Maintenance is weirdly zen. No oil changes. No transmission fluid. Fewer brake jobs because regenerative braking does most of the work. My buddy who bought a Model 3 in 2022 says his biggest maintenance cost so far has been a cabin air filter and new wiper blades. That’s it. Over three years.

Insurance can be higher. This caught me off guard. EVs can cost more to insure because repair costs are higher and some insurers are still figuring out how to price battery damage. Shop around — I’ve seen big differences between carriers for the same car.


Models Worth Looking At Right Now

The new EV lineup took a hit when several automakers pulled models amid the policy chaos of late 2025. But here’s what’s actually available and selling well:

New EV picks:

  • Toyota BZ4X / bZ — one of the top-selling new EVs in Q1 2026, well-built, reliable brand reputation
  • Tesla Model Y — still the benchmark for software and charging network access
  • Chevy Equinox EV — starting around $35,000, genuinely affordable for a new EV
  • Rivian R2 (if you can find one) — impressive, but supply is limited

Used EV sweet spots:

  • 2022–2023 Hyundai IONIQ 5 — excellent range, ultra-fast charging, going for $28–35K used
  • 2022–2023 Kia EV6 — same platform, slightly sportier, similar pricing
  • 2021–2023 Tesla Model 3 — the most available used EV, great software, Supercharger access
  • 2023 Chevy Bolt EUV — often under $22K used, extremely practical for most daily drivers

Mistakes I’ve Seen People Make

Buying more car than they need. A lot of first-time EV buyers go straight for the big SUVs or performance trims because they’re excited. Then they realize a Bolt EUV would have done 95% of what they needed at half the cost.

Ignoring home charging setup costs. The car budget is one thing. A Level 2 charger install can add $700–$1,500 depending on your electrical panel situation. Factor that in before you sign anything.

Dismissing the used market. There’s still a stigma that used EVs have degraded batteries. Modern lithium-ion batteries hold up much better than people think, especially if the car wasn’t regularly charged to 100% or left at 0%. You can check battery health reports on most used EVs — ask for one.

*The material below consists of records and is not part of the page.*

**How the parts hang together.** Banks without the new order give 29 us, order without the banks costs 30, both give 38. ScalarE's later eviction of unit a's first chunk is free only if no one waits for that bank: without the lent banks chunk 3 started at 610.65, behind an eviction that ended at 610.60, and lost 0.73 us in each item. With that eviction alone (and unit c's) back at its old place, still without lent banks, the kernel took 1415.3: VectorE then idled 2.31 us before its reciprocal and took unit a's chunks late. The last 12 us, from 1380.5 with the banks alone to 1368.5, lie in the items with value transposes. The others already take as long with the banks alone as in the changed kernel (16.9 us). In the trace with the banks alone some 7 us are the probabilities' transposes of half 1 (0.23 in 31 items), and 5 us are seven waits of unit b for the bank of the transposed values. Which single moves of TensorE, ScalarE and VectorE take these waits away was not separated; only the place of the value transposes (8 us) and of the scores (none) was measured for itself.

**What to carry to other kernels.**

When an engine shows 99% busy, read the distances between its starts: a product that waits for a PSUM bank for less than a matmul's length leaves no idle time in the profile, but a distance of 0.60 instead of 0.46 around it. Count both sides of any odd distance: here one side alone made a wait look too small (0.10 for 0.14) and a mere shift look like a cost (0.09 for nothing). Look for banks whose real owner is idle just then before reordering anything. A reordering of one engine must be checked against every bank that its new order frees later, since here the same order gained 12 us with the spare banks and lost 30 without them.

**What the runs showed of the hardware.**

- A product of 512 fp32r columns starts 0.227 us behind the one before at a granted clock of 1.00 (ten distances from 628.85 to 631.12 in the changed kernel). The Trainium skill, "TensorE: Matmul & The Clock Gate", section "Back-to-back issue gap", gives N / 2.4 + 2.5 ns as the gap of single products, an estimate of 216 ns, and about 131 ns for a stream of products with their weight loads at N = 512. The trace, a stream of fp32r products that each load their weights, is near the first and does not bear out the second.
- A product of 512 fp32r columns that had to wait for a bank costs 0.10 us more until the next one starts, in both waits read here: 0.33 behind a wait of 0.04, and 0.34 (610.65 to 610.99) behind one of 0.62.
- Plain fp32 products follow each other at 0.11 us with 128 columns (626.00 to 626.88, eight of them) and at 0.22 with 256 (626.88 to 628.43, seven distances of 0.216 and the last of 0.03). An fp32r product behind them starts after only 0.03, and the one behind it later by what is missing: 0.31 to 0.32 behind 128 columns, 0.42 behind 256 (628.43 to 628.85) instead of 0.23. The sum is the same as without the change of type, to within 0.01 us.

Waiting for the “perfect” time. I’ve been guilty of this. The market, the incentives, the models — something is always changing. If the math works for your situation today, waiting six months to see if gas prices drop might just cost you more in gas than you’d save on the car deal.


So Is It the Right Time for You?

Honestly, it depends on three things:

1. How many miles do you drive? If you’re under 8,000 miles a year, the math gets tighter. At 15,000+ miles, the fuel savings really start compounding.

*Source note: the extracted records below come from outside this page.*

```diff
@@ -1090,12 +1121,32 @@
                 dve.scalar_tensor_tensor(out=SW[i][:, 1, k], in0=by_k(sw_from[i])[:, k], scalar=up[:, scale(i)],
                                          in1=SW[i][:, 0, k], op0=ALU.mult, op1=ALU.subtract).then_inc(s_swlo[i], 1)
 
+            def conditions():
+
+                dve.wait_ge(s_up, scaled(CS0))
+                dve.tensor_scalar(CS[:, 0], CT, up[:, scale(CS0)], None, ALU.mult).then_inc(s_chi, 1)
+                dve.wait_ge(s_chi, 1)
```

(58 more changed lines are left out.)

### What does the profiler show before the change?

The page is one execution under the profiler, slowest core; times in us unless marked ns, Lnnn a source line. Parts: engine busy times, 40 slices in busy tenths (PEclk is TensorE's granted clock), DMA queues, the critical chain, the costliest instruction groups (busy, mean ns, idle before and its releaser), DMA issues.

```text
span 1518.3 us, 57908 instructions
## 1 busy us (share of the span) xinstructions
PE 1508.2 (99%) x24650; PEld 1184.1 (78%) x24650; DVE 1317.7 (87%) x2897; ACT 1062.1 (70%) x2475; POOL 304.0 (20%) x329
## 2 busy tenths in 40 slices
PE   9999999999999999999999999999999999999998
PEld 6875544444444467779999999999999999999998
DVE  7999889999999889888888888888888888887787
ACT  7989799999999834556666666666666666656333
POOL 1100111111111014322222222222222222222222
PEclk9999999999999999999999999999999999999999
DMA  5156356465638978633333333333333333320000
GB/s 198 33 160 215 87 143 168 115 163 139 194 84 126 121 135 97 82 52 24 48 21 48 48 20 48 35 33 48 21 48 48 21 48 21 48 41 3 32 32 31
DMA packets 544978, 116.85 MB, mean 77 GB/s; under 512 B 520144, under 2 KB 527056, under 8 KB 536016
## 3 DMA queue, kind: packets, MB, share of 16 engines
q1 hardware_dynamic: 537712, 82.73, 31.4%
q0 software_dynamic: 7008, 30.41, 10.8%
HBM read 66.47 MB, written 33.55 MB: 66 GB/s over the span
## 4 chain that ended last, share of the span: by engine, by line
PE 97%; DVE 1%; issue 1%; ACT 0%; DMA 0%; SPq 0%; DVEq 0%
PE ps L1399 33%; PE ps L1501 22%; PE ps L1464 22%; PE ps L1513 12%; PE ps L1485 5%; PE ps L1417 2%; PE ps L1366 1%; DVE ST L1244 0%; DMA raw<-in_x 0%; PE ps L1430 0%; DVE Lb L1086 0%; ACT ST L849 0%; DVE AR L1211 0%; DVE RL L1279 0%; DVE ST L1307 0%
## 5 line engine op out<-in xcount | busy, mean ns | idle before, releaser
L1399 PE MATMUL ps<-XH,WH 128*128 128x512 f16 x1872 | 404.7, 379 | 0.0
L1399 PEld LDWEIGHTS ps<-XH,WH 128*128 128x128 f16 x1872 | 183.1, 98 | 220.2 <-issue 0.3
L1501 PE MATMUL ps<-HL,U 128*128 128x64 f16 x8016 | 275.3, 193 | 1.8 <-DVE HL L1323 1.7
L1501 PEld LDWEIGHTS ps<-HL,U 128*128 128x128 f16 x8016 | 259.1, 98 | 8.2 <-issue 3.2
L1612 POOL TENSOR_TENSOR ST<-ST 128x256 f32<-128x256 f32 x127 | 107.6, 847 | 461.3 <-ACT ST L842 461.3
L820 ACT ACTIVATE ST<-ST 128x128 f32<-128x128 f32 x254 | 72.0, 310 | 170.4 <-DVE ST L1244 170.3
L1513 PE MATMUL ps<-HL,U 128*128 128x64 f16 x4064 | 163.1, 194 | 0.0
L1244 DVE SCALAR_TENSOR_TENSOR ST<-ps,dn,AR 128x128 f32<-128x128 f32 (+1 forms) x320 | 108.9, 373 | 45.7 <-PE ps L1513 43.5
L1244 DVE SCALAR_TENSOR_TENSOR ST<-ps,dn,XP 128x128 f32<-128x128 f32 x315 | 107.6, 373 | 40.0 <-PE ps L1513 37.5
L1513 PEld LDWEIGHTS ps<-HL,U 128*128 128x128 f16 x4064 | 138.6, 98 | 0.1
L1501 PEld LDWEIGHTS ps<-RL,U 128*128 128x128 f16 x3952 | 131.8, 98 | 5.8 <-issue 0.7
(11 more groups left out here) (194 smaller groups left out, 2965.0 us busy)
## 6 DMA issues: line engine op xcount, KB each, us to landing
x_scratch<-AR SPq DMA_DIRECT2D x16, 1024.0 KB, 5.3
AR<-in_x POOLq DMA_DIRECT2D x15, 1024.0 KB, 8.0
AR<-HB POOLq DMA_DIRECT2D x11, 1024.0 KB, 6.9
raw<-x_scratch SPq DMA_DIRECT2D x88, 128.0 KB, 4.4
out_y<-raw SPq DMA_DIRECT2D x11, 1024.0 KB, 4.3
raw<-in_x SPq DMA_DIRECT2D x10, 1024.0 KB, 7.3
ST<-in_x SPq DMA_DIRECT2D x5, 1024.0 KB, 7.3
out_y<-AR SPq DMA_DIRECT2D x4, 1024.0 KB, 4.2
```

2. Can you charge at home? If yes, this is probably the right time. If no, you need to seriously map out the public charging situation in your area first.

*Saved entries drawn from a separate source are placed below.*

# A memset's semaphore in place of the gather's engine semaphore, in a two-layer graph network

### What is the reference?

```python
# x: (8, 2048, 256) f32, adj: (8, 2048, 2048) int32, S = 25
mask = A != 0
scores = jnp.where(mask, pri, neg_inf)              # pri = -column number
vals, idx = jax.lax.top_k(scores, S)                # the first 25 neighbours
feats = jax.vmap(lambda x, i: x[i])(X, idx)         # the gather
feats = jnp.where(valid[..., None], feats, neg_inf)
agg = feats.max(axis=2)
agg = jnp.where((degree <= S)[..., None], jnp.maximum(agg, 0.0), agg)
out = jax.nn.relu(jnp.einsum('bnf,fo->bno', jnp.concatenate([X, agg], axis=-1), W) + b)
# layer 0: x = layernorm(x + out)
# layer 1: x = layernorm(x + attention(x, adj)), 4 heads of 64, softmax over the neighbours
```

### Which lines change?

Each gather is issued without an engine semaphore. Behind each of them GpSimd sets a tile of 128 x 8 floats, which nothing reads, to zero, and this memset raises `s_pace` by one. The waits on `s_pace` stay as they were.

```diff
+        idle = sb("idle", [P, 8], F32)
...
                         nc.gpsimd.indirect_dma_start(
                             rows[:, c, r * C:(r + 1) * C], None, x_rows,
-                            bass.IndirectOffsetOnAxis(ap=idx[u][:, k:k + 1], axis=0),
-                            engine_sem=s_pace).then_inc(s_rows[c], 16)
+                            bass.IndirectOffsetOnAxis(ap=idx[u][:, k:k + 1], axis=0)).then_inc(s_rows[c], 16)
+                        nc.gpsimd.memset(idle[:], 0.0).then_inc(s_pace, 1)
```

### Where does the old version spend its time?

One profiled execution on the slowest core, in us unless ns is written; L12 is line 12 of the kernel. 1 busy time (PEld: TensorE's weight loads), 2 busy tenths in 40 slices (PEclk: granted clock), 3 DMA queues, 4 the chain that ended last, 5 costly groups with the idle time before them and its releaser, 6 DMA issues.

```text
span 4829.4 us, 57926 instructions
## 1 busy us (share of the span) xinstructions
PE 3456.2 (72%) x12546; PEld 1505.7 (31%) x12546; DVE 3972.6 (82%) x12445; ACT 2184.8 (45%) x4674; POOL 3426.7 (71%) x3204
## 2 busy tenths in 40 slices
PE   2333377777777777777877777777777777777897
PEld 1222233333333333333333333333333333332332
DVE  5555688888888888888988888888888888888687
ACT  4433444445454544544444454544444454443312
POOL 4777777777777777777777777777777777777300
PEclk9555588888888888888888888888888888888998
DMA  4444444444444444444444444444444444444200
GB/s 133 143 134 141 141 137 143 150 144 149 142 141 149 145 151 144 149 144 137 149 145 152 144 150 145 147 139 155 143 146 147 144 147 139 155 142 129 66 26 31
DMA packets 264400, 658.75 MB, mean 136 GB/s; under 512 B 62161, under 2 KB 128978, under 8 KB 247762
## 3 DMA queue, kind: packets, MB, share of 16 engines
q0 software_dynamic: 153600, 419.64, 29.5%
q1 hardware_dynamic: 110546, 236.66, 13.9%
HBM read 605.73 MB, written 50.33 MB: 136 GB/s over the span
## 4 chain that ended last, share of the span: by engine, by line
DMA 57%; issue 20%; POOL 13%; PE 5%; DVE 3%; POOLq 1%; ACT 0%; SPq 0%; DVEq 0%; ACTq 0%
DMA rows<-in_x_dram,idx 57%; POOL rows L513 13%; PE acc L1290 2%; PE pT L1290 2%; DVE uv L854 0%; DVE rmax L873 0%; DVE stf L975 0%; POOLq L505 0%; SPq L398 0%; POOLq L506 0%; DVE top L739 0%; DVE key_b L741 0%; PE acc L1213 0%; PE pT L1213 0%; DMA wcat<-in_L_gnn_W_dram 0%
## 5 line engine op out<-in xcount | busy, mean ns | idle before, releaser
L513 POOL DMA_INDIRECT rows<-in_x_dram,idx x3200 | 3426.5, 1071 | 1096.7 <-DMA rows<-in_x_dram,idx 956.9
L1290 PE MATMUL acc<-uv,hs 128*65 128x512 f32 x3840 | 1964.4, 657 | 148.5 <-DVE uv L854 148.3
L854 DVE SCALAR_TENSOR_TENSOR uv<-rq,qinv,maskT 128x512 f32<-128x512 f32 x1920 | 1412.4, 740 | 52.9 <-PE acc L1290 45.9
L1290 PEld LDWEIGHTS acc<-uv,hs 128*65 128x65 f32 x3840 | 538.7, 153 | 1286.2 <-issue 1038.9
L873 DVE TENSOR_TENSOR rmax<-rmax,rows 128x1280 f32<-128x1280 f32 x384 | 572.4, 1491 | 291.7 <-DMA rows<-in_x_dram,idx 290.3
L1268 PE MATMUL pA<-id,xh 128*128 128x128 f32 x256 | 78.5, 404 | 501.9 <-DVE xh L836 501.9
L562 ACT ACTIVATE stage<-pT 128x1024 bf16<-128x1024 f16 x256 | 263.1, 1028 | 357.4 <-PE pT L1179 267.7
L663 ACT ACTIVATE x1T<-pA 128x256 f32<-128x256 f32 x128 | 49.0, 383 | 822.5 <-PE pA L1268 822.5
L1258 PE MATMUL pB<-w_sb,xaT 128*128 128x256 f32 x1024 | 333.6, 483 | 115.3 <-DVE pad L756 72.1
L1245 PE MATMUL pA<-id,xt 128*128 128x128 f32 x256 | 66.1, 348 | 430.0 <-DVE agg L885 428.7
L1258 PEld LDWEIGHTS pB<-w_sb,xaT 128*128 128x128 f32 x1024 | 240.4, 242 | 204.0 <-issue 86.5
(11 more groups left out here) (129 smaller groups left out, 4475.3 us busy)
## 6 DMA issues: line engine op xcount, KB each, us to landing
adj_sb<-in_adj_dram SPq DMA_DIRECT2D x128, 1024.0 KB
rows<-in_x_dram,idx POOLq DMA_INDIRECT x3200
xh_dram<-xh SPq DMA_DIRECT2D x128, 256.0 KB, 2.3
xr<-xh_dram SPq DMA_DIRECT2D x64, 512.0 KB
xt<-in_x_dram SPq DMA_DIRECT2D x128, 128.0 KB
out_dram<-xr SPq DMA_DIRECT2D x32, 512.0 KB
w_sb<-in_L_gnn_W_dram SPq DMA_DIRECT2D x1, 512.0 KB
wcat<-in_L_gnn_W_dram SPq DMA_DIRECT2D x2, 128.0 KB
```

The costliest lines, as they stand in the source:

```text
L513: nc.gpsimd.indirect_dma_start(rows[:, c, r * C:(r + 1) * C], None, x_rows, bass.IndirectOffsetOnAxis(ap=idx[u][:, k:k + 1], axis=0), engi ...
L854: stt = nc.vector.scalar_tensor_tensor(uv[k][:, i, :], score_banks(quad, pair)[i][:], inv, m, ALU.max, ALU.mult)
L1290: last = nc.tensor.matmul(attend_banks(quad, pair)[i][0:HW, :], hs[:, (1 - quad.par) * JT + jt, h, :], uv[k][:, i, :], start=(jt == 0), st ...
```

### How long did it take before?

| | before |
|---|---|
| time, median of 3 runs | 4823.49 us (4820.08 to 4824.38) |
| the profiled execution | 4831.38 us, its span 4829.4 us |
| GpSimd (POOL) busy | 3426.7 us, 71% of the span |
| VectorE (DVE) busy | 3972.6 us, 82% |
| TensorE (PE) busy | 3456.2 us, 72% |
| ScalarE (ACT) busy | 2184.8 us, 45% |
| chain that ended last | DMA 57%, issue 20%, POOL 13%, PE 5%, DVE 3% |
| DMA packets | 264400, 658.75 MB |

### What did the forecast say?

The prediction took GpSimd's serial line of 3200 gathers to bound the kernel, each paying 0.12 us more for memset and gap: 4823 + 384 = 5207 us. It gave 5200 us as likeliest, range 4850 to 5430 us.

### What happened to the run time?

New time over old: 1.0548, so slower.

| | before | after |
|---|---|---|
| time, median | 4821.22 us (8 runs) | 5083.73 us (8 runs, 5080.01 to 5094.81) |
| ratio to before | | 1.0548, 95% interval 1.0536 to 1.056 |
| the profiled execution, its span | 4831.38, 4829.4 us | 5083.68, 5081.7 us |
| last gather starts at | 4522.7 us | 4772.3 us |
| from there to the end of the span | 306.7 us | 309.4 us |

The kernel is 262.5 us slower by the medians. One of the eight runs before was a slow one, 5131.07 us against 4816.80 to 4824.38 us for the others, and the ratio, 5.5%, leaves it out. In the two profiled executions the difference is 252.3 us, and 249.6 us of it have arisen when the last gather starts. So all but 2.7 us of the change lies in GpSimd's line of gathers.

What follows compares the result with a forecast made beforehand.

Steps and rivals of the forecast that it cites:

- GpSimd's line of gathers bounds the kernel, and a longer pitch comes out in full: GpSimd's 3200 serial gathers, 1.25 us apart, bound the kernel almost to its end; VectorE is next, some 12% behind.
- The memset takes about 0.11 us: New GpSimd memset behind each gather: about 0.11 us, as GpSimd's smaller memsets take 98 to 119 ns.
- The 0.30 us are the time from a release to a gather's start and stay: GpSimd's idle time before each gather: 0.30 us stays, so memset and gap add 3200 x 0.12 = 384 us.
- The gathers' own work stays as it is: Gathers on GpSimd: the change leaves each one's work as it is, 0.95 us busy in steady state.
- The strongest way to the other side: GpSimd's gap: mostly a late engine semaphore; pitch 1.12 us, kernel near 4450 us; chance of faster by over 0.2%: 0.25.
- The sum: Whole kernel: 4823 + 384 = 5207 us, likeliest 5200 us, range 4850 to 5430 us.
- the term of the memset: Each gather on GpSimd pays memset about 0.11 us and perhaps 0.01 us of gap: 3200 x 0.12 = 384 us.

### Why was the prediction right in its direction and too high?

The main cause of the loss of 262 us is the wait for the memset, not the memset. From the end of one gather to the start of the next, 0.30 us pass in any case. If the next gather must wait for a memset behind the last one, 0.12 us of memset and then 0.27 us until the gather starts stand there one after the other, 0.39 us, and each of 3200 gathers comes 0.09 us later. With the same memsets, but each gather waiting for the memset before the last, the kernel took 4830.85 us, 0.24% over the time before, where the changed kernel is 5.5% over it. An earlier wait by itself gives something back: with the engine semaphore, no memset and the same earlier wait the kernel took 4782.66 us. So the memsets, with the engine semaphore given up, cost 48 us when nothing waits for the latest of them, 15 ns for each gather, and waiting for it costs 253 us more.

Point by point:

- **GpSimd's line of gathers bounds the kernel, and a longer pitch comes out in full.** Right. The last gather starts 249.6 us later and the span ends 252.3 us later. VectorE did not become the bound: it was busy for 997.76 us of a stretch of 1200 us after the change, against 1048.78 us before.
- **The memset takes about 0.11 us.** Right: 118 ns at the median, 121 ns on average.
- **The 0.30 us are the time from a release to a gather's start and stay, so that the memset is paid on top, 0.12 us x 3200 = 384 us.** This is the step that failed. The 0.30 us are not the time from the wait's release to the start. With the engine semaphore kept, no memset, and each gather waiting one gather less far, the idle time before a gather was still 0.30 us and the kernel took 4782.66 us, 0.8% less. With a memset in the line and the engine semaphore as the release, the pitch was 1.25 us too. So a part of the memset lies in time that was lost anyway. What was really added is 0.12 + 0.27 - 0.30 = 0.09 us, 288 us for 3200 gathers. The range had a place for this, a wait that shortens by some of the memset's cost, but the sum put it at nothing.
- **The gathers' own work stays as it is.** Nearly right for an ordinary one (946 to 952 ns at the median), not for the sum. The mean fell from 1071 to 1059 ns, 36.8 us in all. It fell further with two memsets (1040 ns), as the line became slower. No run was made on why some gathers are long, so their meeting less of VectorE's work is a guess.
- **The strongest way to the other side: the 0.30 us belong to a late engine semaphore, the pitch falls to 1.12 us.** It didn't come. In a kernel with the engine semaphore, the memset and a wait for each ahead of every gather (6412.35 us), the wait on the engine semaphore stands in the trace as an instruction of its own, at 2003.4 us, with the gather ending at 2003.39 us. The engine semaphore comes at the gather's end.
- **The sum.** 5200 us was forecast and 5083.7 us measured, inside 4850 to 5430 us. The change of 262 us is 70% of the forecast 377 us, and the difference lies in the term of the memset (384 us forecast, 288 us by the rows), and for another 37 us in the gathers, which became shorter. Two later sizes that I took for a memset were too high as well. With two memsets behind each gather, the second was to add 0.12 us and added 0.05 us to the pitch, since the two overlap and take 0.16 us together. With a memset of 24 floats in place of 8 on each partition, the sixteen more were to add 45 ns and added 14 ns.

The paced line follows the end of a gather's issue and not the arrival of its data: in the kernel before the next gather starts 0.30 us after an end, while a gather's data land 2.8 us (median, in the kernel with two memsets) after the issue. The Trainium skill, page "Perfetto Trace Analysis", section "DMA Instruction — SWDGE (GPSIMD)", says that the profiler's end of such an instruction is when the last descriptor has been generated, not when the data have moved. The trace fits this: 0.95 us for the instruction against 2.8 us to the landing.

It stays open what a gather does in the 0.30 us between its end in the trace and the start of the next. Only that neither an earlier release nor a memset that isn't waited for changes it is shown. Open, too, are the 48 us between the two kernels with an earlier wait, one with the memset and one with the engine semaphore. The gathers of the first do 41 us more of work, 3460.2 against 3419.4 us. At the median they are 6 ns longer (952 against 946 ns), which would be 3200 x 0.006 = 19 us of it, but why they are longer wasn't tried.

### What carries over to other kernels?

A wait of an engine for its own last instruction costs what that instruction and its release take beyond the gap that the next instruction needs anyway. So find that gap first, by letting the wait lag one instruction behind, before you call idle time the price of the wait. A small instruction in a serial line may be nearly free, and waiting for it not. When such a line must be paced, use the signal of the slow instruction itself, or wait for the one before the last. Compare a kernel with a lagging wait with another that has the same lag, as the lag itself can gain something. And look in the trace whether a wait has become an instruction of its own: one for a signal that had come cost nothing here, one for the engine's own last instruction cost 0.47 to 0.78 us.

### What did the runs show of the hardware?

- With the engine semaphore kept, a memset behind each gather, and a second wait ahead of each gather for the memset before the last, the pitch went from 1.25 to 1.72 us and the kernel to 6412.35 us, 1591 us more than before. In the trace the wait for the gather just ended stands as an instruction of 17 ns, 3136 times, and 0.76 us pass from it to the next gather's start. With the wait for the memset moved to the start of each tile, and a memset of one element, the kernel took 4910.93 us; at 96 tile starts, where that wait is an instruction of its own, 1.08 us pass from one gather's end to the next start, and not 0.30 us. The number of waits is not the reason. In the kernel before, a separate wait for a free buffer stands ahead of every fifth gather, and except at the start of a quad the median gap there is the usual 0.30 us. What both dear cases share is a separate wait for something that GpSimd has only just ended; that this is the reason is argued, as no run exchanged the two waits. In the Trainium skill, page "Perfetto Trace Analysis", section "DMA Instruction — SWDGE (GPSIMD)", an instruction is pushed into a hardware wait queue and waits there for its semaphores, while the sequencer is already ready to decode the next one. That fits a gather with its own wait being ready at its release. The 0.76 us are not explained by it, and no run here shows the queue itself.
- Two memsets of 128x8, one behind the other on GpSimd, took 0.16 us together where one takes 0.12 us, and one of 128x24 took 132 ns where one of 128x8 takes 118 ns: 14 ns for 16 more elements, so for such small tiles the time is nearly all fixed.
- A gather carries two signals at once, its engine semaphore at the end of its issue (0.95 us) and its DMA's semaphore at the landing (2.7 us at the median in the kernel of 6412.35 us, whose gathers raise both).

3. New or used? If your budget is under $35,000, the used EV market in 2026 is genuinely historic. Prices have never been this low relative to used gas cars. That gap — once nearly $4,000 — is now barely $1,100. If you can stretch to $40K+, new EVs are at near-parity over five years, especially with gas at $4+ per gallon.


One Last Thing

Gas at $4.22 a gallon is what finally broke through my inertia. After two years of “I’ll think about it,” I’ve put a deposit down on a used IONIQ 5. The numbers made sense last year, but at $4-a-gallon gas, they’re genuinely compelling — and sitting at that pump watching $70 disappear while knowing my neighbor is spending $47 a month driving the same distance? That was the gut-check moment.

If you’re at that same moment right now, you’re not alone. Just make sure you run your own numbers, account for your real driving habits, and don’t let the excitement rush you into skipping due diligence on used battery health or home charging logistics.

The switch doesn’t have to be perfect to be worth it. It just has to make sense for your life.


Data sources: Cox Automotive Q1 2026 EV Sales Report, AAA Gas Price Tracker, Edmunds market analysis (April 2026), CNBC used EV ownership cost report (May 2026). Fuel cost calculations based on $4.22/gallon regular and $0.13/kWh home electricity average.